Pero mis ojos estaban puestos en Jake, que ahora estaba consciente y miraba alrededor de la habitación con creciente confusión mientras los agentes federales explicaban que su prometida no era quien decía ser.

—Randy —gritó débilmente, su voz interrumpiendo el caos del arresto—. No entiendo qué está pasando. No me acuerdo.

Por primera vez en meses, la voz de Jake sonaba como la de mi hermano, no como la de Amanda. Los efectos de los medicamentos que le había estado dando finalmente estaban desapareciendo, permitiendo que su verdadera personalidad emergiera de la niebla química.

—Está bien —grité a través del cristal—. Todo va a estar bien ahora.

Amanda me miró una última vez mientras los agentes se la llevaban esposada, sus ojos azules llenos del tipo de rabia que surge de un plan perfecto destruido en el momento de la victoria.

—Esto no ha terminado —gruñó, abandonando por completo su fachada de serenidad—. No tienes ni idea de lo que has empezado.

Pero todo había terminado.

Tras meses de manipulación, drogas y guerra psicológica, la carrera de Amanda Kellerman como asesina corporativa finalmente había terminado. Ahora solo tenía que descubrir cómo reconstruir una relación con el hermano que ella casi había destruido en su afán por destruirme.

El tribunal federal del Bajo Manhattan nunca se había sentido tan acogedor como seis meses después, cuando Amanda Kellerman recibió su sentencia: veinticinco años de prisión federal por conspiración, espionaje corporativo, intento de asesinato y fraude.
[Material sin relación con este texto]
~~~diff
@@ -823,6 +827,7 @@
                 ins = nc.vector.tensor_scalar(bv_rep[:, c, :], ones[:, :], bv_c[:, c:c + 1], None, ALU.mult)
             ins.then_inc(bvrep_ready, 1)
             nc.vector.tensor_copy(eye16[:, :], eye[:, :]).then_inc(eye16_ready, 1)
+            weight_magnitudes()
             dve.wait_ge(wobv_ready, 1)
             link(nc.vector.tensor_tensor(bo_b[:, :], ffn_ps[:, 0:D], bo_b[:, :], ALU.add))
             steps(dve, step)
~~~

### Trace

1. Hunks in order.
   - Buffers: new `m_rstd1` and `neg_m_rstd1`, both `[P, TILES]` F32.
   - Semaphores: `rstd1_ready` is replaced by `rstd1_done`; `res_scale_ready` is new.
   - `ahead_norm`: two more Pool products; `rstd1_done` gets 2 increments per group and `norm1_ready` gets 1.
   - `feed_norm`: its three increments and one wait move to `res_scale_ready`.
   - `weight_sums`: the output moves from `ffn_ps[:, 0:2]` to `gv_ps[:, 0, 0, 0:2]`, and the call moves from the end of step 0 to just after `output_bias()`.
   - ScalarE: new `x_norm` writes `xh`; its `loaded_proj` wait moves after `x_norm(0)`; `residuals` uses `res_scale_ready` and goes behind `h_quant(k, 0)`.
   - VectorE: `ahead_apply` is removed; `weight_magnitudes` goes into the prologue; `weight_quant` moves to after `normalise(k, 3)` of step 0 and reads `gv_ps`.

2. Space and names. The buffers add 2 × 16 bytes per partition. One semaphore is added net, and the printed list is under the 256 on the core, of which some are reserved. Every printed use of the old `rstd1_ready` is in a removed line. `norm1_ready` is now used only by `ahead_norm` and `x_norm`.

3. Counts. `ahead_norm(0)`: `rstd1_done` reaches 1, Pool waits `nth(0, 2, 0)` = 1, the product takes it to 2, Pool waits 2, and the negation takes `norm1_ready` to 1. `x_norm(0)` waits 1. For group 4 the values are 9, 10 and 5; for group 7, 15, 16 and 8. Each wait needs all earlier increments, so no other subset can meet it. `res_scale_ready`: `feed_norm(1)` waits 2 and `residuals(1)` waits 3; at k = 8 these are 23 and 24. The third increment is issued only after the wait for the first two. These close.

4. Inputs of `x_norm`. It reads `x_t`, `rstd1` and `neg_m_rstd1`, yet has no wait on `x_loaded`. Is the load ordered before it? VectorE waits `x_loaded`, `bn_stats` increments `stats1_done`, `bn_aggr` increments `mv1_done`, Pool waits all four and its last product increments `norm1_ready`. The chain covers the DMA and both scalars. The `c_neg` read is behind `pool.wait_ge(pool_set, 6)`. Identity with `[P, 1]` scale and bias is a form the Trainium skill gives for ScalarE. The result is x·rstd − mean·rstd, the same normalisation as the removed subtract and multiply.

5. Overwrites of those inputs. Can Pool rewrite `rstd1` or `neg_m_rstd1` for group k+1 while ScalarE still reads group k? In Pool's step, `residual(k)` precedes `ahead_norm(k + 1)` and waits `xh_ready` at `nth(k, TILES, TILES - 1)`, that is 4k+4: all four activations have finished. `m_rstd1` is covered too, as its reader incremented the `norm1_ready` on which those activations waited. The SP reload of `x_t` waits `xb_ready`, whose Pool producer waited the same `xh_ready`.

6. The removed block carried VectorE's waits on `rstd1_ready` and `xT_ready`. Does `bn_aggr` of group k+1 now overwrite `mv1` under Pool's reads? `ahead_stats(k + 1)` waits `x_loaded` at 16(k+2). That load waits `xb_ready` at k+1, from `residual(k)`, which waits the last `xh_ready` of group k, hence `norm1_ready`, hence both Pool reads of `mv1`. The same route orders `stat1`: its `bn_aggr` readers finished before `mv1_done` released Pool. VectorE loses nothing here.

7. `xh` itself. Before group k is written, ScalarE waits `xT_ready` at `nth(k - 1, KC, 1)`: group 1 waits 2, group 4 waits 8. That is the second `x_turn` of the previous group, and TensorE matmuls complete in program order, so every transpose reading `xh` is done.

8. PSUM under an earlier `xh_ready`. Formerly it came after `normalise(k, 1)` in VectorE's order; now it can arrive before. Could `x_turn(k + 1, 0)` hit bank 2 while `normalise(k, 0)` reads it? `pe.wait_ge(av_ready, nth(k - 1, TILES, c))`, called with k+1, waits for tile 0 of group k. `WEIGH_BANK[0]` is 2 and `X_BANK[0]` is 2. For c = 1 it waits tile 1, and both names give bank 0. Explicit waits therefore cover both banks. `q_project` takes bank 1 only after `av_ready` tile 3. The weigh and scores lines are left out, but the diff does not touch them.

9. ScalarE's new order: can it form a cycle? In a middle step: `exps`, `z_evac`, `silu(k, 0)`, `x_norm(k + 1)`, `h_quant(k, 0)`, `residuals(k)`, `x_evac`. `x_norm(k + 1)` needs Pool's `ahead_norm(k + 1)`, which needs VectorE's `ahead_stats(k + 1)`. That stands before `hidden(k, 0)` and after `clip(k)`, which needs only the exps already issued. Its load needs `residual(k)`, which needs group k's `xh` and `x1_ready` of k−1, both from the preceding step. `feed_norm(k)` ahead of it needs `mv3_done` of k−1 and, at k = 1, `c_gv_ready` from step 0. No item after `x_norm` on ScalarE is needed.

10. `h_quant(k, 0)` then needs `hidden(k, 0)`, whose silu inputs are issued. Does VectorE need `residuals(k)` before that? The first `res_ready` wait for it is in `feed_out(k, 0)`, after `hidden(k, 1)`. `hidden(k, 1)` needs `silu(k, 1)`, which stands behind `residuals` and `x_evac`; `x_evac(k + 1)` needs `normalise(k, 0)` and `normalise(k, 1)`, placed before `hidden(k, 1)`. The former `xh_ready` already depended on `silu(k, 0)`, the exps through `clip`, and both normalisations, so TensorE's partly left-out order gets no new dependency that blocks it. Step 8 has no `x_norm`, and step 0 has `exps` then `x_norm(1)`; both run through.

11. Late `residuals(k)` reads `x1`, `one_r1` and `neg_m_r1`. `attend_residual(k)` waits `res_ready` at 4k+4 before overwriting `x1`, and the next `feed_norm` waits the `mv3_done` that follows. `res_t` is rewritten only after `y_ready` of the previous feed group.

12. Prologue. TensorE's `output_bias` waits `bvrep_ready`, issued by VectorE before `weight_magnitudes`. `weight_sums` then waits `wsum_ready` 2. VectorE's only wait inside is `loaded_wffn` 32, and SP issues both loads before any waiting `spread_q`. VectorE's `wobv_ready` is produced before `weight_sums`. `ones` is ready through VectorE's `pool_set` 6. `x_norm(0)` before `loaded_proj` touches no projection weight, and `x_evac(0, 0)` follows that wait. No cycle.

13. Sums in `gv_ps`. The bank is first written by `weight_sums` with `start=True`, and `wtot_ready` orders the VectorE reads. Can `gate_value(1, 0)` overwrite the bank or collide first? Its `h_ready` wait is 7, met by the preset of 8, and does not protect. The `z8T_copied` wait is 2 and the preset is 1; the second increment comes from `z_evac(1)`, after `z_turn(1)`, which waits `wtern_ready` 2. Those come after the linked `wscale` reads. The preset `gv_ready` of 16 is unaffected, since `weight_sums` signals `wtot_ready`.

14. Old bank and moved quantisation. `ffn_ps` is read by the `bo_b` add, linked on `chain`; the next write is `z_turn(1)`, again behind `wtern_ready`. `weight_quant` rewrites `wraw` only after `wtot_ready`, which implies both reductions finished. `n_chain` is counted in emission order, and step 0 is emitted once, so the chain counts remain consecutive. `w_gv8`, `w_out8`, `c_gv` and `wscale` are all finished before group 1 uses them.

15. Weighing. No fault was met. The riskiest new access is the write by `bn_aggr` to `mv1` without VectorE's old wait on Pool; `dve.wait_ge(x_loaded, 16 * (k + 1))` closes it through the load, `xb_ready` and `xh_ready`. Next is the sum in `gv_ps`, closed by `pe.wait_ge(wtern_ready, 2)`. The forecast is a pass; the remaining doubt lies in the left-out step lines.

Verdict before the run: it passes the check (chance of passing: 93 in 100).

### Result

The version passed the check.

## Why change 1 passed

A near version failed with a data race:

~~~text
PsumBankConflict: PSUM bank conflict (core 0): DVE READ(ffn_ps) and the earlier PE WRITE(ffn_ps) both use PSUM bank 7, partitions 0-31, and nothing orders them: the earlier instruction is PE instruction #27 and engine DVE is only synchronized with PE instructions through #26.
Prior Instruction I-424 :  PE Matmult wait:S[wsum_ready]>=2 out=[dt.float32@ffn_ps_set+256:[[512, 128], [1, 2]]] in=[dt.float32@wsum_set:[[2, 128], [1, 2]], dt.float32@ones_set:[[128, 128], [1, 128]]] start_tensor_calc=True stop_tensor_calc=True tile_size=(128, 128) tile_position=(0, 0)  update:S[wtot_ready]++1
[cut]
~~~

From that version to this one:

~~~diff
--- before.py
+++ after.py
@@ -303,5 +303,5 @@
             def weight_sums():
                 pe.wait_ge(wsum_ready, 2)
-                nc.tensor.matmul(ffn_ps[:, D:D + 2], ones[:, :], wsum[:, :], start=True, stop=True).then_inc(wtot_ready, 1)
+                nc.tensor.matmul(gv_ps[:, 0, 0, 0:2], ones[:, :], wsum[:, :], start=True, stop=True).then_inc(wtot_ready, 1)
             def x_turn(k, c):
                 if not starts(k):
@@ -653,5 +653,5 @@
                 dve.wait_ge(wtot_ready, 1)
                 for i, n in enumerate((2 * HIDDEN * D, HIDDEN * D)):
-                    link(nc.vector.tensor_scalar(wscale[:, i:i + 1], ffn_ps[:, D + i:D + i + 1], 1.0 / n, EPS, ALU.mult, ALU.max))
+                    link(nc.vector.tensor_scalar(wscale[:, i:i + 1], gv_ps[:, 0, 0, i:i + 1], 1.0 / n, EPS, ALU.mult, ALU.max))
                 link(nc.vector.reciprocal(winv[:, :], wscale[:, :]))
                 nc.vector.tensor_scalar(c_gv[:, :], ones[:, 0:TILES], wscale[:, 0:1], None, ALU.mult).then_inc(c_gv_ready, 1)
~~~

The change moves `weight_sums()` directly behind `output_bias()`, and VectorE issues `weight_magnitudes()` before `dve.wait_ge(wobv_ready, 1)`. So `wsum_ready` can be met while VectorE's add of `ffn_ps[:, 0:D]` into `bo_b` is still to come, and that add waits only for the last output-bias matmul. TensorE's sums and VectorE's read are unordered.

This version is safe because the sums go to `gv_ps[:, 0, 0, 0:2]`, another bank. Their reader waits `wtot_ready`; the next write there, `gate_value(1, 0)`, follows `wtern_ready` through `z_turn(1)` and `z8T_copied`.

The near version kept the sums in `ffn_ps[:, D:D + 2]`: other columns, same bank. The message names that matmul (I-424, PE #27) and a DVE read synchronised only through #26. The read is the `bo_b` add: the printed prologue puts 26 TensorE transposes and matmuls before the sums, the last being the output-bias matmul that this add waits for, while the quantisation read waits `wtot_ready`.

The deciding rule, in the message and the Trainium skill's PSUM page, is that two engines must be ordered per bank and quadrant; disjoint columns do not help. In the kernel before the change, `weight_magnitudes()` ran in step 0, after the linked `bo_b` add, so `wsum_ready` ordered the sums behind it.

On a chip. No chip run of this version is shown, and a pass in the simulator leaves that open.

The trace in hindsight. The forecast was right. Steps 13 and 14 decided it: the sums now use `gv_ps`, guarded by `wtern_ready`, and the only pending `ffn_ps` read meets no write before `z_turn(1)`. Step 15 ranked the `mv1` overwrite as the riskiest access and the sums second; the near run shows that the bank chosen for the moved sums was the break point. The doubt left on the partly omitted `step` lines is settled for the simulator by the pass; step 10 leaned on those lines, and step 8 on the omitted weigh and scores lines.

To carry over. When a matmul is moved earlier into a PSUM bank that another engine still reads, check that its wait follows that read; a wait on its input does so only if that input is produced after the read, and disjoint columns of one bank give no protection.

Me senté en la galería junto a Jake, viendo cómo finalmente se hacía justicia por los crímenes que casi habían destruido nuestras vidas.

“Las acciones de la acusada representan un ataque calculado a la confianza fundamental que sustenta tanto las relaciones familiares como el gobierno corporativo”, declaró la jueza Patricia Morrison desde el estrado. “La Sra. Kellerman explotó sistemáticamente el amor de la víctima por su hermana para cometer actos de terrorismo corporativo que pusieron en peligro vidas y medios de vida”.

Jake me apretó la mano mientras se llevaban a Amanda esposada. Su costoso uniforme de abogada fue reemplazado por un uniforme naranja de prisión. Había intentado todas las maniobras legales posibles para eludir su responsabilidad, pero las pruebas de Marcus Chen habían sido abrumadoras. Grabaciones de audio. Vídeos. Registros financieros. Documentación médica. Una imagen innegable de destrucción premeditada.